If modern agriculture in the U.S. were adjusted to the vegan diet, according to the study in Elementa, we’d be able to feed 735 million people—and that’s from a purely land-use perspective. Compare that to the dairy-friendly vegetarian diet, which could feed 807 million people. Even partially omnivorous diets rank above veganism in terms of sustainability; incorporating about 20 to 40% meat in your diet is actually better for the long-term course of humanity than being completely meat-free.

Well, that is a relief. Especially in light of …

Americans eating more beef.

Here are some quotes from an article in USA Today:

As backyard grills fire up this summer, one thing is clear: Americans no longer have a beef with beef.

Thanks to lower prices, more disposable income and a guarded thumbs-up from the wellness community, the once-maligned meat is now seen by many shoppers and diners as an ingredient in a well-balanced and even trendy diet.

Americans ate an average 55.6 pounds of beef in 2016, up from 54 pounds in 2015, according to the Department of Agriculture.
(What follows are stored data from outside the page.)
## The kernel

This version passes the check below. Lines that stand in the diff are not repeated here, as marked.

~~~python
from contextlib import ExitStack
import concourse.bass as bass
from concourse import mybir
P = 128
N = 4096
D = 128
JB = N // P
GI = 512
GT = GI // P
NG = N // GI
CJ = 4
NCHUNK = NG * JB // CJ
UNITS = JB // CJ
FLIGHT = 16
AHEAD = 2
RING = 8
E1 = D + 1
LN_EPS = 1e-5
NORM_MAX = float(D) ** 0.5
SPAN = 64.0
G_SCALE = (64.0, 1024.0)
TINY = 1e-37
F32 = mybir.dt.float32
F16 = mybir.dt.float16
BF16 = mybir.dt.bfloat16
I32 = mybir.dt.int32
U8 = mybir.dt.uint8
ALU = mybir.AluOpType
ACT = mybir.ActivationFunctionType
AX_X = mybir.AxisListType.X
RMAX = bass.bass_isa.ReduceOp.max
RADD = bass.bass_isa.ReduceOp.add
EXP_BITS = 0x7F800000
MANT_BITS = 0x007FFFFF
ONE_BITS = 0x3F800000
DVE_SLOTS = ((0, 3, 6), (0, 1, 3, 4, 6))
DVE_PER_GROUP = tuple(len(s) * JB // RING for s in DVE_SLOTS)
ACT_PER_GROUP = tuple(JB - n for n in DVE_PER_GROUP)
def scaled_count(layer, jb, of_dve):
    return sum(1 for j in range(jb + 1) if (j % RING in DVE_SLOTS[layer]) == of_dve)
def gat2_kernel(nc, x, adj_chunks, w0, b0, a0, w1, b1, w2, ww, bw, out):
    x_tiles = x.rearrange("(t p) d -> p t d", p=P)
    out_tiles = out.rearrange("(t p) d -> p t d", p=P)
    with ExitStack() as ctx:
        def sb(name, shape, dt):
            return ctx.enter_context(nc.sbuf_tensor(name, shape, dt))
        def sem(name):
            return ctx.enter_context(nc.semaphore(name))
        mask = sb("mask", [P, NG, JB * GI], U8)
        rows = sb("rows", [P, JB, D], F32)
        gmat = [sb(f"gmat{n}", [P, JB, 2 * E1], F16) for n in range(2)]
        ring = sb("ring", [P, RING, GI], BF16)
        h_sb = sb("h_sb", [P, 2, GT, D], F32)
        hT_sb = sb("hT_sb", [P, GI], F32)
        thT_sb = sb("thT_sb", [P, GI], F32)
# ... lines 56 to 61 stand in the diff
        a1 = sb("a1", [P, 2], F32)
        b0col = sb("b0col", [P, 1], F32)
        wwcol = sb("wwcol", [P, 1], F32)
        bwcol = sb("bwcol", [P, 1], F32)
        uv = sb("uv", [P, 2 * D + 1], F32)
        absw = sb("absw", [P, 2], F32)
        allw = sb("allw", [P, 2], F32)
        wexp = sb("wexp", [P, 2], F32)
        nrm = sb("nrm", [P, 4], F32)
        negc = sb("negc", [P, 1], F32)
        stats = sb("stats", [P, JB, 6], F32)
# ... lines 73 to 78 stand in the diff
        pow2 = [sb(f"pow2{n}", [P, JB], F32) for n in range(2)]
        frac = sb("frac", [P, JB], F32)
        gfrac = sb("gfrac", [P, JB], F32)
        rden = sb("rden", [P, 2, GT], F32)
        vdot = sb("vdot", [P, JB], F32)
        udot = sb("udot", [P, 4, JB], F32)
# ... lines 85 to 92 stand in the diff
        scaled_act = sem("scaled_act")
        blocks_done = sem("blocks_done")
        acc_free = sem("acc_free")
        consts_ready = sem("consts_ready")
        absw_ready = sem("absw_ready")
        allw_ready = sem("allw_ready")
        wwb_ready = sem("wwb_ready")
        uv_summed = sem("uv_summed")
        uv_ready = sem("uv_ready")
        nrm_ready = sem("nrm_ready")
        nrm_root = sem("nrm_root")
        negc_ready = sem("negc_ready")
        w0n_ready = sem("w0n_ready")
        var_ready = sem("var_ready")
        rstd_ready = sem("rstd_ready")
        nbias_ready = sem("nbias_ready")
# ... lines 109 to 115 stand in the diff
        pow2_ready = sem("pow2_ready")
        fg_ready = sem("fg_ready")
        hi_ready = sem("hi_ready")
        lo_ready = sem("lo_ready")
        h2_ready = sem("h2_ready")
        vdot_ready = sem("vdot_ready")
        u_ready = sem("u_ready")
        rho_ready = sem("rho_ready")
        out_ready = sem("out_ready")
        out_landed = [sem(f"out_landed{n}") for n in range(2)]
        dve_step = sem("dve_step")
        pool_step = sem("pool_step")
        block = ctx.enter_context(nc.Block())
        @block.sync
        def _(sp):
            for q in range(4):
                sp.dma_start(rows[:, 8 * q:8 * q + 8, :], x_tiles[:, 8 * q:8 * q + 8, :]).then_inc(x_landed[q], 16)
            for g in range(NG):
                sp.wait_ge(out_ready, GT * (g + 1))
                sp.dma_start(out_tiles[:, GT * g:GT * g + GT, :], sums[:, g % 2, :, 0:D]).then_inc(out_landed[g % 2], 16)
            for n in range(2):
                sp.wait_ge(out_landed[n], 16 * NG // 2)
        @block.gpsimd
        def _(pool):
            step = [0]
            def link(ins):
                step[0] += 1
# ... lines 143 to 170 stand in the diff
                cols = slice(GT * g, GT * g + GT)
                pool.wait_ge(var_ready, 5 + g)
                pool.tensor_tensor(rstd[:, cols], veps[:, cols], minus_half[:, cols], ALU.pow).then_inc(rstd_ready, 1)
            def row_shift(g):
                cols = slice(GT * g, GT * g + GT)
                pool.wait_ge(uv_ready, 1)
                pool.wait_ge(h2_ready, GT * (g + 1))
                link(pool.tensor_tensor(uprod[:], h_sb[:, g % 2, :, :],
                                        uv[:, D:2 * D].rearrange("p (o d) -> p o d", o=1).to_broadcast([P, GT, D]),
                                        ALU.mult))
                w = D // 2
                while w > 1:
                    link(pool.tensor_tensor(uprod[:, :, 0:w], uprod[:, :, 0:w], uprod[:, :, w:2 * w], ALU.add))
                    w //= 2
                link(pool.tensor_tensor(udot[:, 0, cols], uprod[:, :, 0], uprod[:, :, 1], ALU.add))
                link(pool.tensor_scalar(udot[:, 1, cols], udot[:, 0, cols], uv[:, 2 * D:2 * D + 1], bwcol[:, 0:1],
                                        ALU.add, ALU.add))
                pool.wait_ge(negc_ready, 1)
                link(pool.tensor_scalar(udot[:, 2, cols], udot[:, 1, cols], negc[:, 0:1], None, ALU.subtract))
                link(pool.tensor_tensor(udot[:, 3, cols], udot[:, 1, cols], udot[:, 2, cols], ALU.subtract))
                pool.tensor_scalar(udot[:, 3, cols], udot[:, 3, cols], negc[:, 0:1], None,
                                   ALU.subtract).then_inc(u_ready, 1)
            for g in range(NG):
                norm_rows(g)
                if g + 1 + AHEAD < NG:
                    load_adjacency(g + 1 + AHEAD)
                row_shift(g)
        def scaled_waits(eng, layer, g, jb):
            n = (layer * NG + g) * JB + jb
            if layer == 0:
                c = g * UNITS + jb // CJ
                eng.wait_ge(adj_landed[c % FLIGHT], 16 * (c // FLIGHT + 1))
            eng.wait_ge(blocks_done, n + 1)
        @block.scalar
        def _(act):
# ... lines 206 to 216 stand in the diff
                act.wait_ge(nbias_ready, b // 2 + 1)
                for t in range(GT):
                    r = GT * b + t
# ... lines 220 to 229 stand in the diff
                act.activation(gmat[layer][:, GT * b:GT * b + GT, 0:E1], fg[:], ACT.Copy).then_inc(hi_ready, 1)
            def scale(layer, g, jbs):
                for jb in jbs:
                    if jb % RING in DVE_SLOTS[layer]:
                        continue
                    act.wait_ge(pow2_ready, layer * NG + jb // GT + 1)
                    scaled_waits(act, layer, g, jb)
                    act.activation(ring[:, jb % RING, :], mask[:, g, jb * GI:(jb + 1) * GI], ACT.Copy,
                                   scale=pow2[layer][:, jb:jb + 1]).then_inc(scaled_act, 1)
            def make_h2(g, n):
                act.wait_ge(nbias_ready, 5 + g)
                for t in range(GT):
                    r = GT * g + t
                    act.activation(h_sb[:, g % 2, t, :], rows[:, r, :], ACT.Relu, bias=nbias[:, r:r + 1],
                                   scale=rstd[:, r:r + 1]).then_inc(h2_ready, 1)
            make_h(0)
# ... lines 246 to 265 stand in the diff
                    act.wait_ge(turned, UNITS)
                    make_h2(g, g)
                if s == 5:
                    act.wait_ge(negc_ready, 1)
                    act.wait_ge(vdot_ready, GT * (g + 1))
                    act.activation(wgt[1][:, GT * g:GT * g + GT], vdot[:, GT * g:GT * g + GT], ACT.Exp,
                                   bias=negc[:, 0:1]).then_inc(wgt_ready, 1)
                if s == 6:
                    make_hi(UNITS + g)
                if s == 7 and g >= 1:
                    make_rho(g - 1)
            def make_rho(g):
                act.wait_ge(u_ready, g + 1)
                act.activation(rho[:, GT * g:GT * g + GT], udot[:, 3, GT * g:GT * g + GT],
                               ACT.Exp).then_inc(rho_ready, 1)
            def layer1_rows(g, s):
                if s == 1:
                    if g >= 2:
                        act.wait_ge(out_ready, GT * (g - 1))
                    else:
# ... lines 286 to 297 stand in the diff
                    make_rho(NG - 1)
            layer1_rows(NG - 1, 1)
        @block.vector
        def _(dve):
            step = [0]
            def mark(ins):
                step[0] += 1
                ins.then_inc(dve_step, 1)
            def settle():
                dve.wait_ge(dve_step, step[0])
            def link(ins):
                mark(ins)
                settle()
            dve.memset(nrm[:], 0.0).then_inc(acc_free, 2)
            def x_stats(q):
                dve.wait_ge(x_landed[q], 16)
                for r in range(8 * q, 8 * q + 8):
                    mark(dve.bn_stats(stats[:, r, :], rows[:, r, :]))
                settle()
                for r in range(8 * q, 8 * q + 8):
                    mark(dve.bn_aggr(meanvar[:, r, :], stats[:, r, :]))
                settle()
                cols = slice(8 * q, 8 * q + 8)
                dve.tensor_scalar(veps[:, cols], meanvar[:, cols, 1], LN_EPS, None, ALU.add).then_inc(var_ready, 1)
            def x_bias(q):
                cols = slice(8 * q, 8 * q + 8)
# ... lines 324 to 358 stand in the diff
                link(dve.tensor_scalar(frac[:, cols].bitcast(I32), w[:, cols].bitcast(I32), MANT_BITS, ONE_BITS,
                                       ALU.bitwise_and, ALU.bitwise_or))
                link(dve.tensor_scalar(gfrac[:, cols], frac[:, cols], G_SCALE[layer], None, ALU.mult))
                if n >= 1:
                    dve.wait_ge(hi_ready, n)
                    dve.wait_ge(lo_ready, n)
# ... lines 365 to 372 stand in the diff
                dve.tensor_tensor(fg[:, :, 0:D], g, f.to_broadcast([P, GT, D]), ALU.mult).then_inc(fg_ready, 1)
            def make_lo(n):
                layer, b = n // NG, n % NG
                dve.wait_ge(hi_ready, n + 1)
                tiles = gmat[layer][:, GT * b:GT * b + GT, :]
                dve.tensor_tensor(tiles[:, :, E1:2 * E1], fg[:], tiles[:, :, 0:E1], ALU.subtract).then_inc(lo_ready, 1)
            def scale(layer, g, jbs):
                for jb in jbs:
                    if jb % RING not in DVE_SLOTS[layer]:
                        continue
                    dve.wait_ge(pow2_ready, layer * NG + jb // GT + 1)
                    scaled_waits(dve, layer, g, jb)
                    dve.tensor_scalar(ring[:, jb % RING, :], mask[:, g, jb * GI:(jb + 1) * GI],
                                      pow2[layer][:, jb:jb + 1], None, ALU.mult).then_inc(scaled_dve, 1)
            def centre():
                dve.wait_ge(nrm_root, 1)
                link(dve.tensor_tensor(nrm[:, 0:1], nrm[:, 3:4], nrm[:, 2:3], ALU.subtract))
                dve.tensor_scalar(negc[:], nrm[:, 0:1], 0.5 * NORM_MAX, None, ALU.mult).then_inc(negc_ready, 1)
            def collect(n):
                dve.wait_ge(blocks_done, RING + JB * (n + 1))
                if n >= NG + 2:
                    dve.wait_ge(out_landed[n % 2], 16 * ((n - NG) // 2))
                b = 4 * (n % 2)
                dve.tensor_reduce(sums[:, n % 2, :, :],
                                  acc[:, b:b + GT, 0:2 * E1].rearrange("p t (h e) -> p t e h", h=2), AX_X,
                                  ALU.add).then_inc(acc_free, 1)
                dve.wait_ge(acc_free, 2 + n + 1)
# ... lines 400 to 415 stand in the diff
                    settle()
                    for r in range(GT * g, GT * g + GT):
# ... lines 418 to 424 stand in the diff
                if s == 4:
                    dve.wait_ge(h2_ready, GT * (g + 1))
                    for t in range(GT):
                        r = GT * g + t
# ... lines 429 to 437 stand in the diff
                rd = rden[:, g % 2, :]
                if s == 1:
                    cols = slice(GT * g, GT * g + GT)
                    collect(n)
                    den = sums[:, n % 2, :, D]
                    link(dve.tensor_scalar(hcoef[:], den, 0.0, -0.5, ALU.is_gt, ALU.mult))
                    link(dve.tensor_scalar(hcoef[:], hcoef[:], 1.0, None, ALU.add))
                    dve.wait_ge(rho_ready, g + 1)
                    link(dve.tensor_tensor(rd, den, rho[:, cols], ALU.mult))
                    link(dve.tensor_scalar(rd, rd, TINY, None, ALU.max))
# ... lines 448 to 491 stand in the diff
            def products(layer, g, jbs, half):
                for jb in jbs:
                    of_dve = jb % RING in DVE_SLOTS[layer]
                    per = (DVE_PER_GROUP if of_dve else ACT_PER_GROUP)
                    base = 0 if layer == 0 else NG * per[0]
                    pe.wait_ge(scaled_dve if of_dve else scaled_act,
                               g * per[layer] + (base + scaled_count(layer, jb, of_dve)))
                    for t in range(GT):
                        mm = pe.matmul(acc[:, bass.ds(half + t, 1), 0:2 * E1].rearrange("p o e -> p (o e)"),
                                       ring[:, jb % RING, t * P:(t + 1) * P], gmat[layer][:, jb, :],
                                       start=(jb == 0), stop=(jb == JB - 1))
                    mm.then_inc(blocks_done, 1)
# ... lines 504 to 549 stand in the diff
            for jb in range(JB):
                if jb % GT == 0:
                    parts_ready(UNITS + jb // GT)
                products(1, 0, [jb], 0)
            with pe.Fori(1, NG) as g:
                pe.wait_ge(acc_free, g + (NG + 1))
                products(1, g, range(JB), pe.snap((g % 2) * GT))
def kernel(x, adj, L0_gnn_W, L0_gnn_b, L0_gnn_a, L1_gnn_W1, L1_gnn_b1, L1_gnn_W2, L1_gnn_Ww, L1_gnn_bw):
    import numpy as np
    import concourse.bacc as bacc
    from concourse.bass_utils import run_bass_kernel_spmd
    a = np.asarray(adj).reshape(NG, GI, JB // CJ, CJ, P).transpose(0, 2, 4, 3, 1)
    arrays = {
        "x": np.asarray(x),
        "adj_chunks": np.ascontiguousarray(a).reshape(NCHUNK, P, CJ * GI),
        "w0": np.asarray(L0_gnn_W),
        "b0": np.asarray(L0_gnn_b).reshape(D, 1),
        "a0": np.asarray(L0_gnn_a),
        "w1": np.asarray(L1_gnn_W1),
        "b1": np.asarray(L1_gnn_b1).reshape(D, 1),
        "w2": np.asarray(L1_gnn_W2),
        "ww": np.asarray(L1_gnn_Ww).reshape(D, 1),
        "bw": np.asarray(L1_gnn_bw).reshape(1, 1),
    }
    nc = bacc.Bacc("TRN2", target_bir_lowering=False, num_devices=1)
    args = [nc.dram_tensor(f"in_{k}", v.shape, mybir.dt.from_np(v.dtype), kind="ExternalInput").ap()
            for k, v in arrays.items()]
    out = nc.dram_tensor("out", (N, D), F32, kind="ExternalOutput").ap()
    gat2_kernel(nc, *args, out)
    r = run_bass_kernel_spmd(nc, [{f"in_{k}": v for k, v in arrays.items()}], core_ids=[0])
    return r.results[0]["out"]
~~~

This comes after a decade during which U.S. beef consumption plummeted 15%.

The article attributes much of the rise in beef consumption to falling prices, but then adds this:

The increase of meat-intense diets, such as paleo and keto, has also jump-started America’s rekindled love affair with all things cow. Gone are the days of dismissing meat as a heart attack inducer or the unsophisticated grub of Middle America. Now, there’s a premium segment that’s lighting up diners, thanks to their increased demand for organic and grass-fed beef.

As an unsophisticated inhabitant of Middle America, I’m happy to include beef in my grub. But I may have Chareva start charging me a man-tax.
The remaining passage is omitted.